In the first article of this pair looking at paintings of windmills, I covered more traditional views up to the first of the pre-Impressionists. This article takes this account from around 1825 up to the birth of modernism just before the First World War.
Although the development of steam power during the nineteenth century brought great changes to many industries, windmills continued to flourish until the middle of the century, and even then their decline was gradual until the Second World War.

Richard Parkes Bonington probably painted Barges on a River in around 1825-6 when he was travelling near the French town of Nantes. The windmill seen behind the trees is a reminder of seventeenth-century Dutch landscape painting.

During his detailed realist period early in his career, Johan Jongkind painted this View of Maassluis in Winter (1848). Following the long tradition of landscape painting in the Netherlands, he sets his horizon low and paints a wonderful winter sky.

Samuel Palmer’s Summer Storm near Pulborough, Sussex from about 1851 also refers to Dutch landscape painting, but in a very Kentish context. A storm is seen approaching the rolling countryside near Pulborough, now in West Sussex. On the left, in the middle distance, a small bridge leads across to a hamlet set around a prominent windmill, whose blades are blurred as they are driven by the wind.

Windmill styles differ outside northern Europe. When Jean-Léon Gérôme travelled down the River Danube in about 1855, he claimed to have witnessed this moving scene of Recreation in a Russian Camp, Remembering Moldavia (1855). A group of Russian soldiers in low spirits is being uplifted by making music, under the direction of their superior. He has captured an atmosphere which few of his other paintings achieved: the marvellous light of the sky, the skein of geese on the wing, and the parade of windmills in the distance all draw together with the soldiers in their sombre greatcoats.

In the following year, Johan Christian Dahl’s Burning Windmill at Stege is an unusual brandje (a painting of fire) following a traditional sub-genre of the Dutch Golden Age. Although painted well before Impressionism, Dahl echoes the red of the flames in the field and trees to the left of the windmill, and even in his signature.

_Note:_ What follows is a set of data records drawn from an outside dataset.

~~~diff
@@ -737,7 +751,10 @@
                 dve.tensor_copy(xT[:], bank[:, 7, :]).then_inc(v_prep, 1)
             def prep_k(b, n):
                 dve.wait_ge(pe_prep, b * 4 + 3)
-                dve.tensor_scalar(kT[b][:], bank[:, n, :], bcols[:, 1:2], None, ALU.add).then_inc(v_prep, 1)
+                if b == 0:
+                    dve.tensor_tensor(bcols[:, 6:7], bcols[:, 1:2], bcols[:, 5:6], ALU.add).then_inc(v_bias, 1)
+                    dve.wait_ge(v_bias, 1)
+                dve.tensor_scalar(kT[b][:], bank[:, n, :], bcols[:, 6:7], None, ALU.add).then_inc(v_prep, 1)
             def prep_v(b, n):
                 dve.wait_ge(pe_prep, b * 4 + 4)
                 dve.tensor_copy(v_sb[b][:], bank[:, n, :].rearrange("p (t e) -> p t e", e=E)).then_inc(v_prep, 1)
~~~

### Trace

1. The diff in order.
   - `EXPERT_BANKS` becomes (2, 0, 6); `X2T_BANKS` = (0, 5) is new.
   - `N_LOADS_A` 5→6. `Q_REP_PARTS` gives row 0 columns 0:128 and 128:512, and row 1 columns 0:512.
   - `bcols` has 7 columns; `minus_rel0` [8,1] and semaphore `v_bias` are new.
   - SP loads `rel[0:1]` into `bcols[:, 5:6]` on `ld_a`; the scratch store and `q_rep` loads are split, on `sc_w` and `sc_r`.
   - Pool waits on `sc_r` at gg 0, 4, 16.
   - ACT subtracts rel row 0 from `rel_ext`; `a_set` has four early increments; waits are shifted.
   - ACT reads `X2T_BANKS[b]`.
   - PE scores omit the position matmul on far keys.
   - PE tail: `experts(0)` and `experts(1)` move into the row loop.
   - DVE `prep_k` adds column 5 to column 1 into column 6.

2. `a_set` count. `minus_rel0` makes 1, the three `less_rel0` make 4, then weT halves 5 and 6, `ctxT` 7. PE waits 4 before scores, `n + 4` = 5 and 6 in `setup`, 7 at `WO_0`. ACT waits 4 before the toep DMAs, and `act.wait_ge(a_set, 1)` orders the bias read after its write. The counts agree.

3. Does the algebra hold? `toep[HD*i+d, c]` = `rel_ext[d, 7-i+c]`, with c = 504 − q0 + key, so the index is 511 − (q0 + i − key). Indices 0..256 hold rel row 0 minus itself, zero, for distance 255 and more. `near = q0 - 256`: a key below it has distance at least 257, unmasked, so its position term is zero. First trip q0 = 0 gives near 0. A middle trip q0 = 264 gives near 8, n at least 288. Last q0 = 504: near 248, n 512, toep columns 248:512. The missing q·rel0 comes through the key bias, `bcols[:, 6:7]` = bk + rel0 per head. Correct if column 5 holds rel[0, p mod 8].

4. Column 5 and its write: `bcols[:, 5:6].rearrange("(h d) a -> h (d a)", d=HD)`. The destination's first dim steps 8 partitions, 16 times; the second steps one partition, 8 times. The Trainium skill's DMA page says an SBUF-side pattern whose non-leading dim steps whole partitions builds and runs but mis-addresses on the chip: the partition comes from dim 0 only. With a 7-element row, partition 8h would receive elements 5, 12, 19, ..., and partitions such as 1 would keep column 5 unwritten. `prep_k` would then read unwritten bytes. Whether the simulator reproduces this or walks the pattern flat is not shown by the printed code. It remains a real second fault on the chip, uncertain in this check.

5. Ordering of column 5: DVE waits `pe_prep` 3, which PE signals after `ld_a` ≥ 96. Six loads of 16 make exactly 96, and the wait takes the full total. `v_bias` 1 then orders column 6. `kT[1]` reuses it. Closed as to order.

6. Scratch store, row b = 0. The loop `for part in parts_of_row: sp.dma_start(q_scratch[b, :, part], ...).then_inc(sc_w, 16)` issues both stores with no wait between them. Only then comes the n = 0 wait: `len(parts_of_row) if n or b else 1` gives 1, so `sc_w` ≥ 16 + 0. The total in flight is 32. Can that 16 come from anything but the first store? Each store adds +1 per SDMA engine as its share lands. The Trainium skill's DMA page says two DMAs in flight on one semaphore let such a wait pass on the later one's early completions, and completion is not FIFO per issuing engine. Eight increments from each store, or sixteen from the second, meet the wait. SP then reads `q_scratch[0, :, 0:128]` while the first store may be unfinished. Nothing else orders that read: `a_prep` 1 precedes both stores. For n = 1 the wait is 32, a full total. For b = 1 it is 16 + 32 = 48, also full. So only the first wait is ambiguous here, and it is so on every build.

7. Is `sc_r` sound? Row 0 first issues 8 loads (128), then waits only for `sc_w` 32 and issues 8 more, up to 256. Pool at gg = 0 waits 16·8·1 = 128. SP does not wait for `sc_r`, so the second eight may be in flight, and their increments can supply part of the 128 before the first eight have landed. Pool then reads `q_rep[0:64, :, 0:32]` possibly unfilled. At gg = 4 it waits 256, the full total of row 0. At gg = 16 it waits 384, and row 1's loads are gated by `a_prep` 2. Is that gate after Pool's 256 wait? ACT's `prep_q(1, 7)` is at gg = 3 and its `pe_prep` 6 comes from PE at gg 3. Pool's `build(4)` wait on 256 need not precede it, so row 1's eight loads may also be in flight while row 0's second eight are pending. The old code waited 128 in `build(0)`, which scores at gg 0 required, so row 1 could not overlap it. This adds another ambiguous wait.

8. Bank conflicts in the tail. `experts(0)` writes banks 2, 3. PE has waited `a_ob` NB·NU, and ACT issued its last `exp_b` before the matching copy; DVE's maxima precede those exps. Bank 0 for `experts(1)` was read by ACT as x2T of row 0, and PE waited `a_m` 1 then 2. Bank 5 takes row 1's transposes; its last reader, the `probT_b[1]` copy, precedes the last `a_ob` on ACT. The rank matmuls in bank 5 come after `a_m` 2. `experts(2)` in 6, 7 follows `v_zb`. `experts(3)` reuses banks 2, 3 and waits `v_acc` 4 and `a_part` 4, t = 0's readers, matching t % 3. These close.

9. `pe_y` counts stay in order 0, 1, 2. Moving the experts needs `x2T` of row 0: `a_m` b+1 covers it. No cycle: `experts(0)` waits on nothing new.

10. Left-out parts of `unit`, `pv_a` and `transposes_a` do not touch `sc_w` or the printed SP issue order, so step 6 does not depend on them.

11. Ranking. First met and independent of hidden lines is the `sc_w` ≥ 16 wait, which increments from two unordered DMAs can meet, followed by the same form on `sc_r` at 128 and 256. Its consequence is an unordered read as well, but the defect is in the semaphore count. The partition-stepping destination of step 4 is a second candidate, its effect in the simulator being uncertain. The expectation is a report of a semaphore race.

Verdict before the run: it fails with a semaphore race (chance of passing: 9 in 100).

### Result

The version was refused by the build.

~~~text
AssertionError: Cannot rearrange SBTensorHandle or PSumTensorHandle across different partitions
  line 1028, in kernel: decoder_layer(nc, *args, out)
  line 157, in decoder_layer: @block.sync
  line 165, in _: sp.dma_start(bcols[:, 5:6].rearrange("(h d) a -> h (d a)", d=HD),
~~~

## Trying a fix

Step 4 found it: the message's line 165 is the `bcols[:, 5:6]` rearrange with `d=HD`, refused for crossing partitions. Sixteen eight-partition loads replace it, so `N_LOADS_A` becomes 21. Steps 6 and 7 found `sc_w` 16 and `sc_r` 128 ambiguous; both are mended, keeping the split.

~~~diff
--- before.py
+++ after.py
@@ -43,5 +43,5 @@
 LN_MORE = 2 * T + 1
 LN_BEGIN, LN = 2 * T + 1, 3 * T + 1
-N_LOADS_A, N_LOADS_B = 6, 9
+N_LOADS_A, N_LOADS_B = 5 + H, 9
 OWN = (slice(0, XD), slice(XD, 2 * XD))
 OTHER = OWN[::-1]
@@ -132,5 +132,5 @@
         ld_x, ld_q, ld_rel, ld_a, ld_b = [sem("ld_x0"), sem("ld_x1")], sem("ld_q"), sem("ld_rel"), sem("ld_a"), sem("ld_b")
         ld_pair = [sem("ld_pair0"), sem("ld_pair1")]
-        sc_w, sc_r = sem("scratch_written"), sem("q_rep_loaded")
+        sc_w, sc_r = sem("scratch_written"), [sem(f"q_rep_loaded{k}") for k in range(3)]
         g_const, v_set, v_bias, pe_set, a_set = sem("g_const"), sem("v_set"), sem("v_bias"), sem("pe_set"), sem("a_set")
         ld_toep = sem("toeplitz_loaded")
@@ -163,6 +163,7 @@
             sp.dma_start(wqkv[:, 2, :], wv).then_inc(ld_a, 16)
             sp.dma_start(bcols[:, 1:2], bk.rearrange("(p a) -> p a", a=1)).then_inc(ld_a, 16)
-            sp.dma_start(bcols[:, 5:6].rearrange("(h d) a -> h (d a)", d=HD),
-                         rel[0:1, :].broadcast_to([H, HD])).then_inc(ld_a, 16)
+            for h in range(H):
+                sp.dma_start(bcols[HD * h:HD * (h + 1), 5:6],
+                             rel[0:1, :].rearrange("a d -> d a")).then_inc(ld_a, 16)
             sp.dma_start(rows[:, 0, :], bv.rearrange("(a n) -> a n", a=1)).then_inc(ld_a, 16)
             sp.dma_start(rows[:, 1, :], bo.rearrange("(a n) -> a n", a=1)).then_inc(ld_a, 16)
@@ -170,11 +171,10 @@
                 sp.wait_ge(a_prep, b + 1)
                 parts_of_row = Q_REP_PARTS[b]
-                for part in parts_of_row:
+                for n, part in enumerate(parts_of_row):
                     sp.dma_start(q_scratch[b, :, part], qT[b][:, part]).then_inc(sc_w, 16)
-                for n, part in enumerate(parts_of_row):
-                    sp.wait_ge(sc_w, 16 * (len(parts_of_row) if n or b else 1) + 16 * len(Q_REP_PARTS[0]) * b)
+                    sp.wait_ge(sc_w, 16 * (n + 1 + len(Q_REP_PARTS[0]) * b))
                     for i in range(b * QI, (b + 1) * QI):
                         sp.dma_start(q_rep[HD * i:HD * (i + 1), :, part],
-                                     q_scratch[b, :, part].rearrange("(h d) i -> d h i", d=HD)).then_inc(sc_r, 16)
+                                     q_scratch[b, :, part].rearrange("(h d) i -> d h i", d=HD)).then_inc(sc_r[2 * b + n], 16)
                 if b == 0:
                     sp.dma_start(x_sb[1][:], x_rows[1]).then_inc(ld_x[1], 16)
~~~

During the winter of 1864, Johan Jongkind returned to the Netherlands, where he painted this Winter View with Skaters, which is more overtly pre-Impressionist.

Jongkind’s watercolour sketch of a Windmill at Antwerp of 1866 is even more painterly.

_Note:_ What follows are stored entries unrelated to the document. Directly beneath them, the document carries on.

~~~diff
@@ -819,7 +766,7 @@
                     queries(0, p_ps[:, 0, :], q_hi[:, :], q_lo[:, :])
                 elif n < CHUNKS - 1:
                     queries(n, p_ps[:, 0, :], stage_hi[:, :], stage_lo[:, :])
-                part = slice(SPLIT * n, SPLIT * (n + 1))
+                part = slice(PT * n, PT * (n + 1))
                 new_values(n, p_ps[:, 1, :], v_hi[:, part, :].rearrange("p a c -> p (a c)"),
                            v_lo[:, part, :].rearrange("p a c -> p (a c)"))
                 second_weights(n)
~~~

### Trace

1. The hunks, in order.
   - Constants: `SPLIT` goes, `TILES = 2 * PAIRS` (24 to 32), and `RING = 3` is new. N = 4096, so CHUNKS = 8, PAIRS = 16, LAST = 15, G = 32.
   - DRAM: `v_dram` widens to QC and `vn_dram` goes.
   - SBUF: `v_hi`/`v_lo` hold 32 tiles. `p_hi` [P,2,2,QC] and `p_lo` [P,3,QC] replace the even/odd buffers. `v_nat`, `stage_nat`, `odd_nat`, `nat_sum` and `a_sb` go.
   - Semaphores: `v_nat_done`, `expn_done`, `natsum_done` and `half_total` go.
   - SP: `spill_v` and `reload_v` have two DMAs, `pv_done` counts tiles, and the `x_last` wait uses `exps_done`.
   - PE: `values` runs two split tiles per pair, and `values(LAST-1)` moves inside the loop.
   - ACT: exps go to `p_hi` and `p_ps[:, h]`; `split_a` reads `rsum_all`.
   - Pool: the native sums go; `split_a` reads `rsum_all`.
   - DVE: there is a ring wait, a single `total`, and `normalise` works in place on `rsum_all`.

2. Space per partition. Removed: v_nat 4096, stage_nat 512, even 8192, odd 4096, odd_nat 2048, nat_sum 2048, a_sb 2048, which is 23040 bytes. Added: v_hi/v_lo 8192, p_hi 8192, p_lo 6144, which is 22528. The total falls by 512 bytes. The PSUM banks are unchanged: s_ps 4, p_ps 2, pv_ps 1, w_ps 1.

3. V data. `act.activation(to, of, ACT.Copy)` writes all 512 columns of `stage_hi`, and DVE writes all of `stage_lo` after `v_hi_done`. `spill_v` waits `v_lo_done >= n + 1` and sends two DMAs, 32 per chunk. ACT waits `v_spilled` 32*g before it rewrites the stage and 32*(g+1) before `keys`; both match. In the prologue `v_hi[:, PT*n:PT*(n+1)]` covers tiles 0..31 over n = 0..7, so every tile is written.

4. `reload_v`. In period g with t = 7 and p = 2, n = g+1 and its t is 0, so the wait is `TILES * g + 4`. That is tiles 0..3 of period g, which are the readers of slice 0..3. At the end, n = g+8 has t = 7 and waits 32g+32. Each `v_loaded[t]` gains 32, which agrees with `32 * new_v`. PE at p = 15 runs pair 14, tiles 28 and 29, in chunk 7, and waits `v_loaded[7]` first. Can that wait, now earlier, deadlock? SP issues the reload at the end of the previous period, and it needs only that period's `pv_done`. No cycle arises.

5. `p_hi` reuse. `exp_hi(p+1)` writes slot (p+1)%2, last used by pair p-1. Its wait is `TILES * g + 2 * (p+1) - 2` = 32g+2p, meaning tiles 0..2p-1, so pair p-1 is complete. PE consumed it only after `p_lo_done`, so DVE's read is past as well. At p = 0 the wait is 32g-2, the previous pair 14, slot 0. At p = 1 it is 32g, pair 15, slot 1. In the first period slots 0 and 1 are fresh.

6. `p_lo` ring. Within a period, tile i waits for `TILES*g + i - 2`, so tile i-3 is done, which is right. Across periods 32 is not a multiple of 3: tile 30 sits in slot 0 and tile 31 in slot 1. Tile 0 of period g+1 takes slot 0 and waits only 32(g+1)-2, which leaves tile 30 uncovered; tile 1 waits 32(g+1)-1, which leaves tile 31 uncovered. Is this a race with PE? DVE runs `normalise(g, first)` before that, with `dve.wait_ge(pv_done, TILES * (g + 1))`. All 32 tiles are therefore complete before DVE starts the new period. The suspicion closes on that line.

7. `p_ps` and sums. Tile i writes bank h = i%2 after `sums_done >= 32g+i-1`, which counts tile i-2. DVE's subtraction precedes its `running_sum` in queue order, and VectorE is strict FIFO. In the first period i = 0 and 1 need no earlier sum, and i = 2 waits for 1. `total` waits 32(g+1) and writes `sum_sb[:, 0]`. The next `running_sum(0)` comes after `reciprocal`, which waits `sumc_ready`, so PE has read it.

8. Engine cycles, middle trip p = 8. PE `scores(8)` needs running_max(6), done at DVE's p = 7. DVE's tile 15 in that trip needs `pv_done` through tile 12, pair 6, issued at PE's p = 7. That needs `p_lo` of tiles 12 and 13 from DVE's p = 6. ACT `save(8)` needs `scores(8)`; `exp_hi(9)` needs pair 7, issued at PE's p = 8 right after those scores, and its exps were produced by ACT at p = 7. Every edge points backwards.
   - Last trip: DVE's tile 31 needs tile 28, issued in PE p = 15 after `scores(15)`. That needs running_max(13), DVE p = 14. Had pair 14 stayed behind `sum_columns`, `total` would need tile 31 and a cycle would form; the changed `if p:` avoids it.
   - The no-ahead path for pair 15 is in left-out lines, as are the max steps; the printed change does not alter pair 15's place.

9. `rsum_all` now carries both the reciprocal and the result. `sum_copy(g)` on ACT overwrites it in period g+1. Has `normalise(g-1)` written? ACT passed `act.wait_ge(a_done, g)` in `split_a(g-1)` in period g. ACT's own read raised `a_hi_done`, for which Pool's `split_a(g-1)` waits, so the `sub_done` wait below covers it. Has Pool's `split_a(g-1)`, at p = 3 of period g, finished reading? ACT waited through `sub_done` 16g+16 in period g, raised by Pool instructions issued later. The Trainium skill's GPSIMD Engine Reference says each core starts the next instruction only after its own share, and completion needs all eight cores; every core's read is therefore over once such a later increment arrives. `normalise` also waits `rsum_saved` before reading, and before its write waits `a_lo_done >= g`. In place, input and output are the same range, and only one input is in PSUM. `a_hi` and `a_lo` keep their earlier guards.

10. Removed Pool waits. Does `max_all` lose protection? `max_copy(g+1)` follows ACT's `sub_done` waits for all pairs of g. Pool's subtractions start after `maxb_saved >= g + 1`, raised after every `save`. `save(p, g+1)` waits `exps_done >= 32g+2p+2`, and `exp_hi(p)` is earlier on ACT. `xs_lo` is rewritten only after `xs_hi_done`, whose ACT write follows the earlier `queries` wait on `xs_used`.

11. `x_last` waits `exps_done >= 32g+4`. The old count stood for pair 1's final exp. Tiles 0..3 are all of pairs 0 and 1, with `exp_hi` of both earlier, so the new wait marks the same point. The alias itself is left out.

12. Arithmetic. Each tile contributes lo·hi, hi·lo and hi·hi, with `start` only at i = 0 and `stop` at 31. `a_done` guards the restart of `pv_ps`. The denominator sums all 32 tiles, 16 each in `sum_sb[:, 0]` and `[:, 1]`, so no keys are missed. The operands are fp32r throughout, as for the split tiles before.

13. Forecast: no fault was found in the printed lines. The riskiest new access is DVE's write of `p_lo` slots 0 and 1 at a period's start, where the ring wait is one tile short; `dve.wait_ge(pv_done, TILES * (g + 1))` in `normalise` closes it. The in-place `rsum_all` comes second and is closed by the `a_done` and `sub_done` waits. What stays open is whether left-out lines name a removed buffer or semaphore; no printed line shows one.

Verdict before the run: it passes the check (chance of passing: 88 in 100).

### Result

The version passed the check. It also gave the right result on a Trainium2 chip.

Claude Monet’s second visit to the Netherlands in 1874 ensured that The Windmill on the Onbekende Gracht, Amsterdam (1874) became a part of the history of Impressionism. This shows a windmill known as Het Land van Beloften, De Eendracht or De Binnen Tuchthuismolen, which was built in the late seventeenth century, and moved to Utrecht just a couple of years after Monet painted it on the banks of the River Amstel.

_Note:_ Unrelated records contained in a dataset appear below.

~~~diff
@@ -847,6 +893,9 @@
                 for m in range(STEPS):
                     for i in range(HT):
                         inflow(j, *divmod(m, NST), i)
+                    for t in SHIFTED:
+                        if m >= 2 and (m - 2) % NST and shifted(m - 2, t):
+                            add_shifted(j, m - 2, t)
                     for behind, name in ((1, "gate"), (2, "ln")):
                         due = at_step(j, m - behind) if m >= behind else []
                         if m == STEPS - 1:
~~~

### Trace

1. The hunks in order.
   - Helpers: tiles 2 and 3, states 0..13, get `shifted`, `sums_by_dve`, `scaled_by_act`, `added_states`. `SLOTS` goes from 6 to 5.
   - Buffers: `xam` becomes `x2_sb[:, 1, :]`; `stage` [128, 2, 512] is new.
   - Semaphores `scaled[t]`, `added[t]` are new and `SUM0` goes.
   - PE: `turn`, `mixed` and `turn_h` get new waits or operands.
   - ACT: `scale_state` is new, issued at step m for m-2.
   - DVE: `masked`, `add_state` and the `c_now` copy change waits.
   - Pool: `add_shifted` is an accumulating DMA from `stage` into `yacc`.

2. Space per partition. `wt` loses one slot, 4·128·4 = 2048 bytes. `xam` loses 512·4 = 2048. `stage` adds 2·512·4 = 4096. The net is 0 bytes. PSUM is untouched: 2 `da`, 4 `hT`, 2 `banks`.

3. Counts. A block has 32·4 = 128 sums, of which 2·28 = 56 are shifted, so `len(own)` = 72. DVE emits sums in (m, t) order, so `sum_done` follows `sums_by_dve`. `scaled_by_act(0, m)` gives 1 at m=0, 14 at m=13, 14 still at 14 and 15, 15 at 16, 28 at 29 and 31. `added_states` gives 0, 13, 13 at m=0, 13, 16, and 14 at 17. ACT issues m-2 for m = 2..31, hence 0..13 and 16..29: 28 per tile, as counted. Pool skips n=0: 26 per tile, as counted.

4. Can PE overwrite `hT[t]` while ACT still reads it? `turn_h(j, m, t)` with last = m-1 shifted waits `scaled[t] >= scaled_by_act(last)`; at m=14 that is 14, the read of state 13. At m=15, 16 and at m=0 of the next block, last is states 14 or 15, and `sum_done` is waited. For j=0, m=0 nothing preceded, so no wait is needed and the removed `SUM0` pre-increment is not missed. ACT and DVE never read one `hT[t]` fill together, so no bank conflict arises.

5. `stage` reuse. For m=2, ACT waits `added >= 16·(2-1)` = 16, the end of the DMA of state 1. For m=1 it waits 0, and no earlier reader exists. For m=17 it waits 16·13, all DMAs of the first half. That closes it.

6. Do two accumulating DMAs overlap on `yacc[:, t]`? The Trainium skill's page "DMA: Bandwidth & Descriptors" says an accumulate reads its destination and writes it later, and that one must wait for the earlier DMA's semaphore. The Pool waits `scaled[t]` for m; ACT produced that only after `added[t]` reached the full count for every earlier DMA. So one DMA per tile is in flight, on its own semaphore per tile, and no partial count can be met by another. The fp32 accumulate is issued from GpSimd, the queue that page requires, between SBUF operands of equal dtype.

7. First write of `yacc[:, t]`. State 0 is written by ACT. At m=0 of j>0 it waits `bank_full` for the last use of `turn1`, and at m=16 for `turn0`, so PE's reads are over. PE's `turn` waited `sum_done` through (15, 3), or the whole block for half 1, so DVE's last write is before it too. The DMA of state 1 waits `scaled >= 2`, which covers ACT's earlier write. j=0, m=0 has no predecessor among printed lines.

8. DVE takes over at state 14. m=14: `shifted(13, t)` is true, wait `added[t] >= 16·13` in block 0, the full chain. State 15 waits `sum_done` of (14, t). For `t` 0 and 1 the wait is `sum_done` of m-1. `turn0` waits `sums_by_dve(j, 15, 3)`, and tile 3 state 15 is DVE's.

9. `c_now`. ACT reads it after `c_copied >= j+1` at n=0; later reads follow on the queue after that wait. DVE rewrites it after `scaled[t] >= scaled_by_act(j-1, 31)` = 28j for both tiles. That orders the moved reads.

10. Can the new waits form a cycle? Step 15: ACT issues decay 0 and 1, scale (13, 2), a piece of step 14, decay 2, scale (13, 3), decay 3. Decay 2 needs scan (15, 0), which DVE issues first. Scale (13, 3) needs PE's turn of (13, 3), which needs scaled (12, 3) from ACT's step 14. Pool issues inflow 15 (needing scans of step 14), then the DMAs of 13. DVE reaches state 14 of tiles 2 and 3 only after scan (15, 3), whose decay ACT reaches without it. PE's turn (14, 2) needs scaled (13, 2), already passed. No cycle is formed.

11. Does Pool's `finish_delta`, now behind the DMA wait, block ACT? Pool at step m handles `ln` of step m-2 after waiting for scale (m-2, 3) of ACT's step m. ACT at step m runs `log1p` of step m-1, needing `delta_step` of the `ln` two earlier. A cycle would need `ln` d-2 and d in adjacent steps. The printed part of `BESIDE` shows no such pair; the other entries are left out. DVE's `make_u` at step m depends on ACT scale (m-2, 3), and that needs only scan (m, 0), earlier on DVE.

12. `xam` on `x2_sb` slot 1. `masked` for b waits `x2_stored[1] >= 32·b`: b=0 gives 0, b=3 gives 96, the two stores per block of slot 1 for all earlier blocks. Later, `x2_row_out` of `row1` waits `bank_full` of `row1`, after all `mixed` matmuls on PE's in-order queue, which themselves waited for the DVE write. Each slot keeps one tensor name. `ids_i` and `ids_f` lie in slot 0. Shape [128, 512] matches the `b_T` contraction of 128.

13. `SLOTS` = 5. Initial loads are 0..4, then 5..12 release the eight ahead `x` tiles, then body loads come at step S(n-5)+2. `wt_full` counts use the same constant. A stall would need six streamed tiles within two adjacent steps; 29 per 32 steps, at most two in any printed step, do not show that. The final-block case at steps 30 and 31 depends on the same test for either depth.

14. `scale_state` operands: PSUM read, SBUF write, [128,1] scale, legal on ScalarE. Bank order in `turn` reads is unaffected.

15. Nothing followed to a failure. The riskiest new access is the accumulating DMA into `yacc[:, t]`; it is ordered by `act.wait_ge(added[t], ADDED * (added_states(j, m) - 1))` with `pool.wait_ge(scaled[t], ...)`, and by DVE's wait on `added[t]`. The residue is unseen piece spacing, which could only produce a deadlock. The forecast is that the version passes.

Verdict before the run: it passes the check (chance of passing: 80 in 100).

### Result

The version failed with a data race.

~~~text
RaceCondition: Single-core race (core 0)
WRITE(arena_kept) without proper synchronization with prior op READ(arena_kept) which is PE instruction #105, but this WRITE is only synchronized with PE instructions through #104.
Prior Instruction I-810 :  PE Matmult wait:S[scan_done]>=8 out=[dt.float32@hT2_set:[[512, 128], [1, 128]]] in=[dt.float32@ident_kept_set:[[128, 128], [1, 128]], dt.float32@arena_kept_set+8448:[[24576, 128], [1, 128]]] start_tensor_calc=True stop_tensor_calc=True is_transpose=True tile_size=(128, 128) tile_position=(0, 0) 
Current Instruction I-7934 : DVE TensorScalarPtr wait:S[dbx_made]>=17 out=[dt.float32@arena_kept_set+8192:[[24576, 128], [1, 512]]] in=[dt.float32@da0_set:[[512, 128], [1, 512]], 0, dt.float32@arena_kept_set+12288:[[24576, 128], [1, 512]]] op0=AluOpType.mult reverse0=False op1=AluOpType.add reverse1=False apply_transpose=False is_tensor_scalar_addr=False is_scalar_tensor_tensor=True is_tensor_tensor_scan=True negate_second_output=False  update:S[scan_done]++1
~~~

Frits Thaulow’s painstakingly-detailed View of Amerikavej in Copenhagen (1881) shows a windmill in the background, which is being used to provide power to the industrial site adjacent.

It may not have been Monet who first made the visual association between Dutch windmills and fields of tulips in flower, but his 1886 painting of Tulip Field in Holland must be its best-known depiction in art.

When Vincent van Gogh moved to Paris in 1886, he stayed with his brother Theo in Montmartre. He painted a series of marvellous views of the remaining windmills there, including the most famous of them all, Le Moulin de la Galette (1887), in whose gardens Renoir had painted his Bal du moulin de la Galette a decade earlier.
It was another Dutch painter who took windmills from Impressionism to the modernist styles of the twentieth century: Piet Mondrian.

His gentle nocturne of Oostzijdse Mill on the River Gein by Moonlight from about 1903 is one of several views of windmills that he painted in Impressionist and post-Impressionist style.

When he started experimenting with vibrant colour and patterned brushstrokes in about 1908, this painting of a Mill in Sunlight marks his point of departure.
By the end of the First World War, milling had become more centralised, and the hundreds of thousands of small windmills across northern Europe lost their business. A few have been preserved, and some are still used for specialist products such as stoneground flour. But the unmistakable sight of a windmill on the skyline had been lost from much of the land.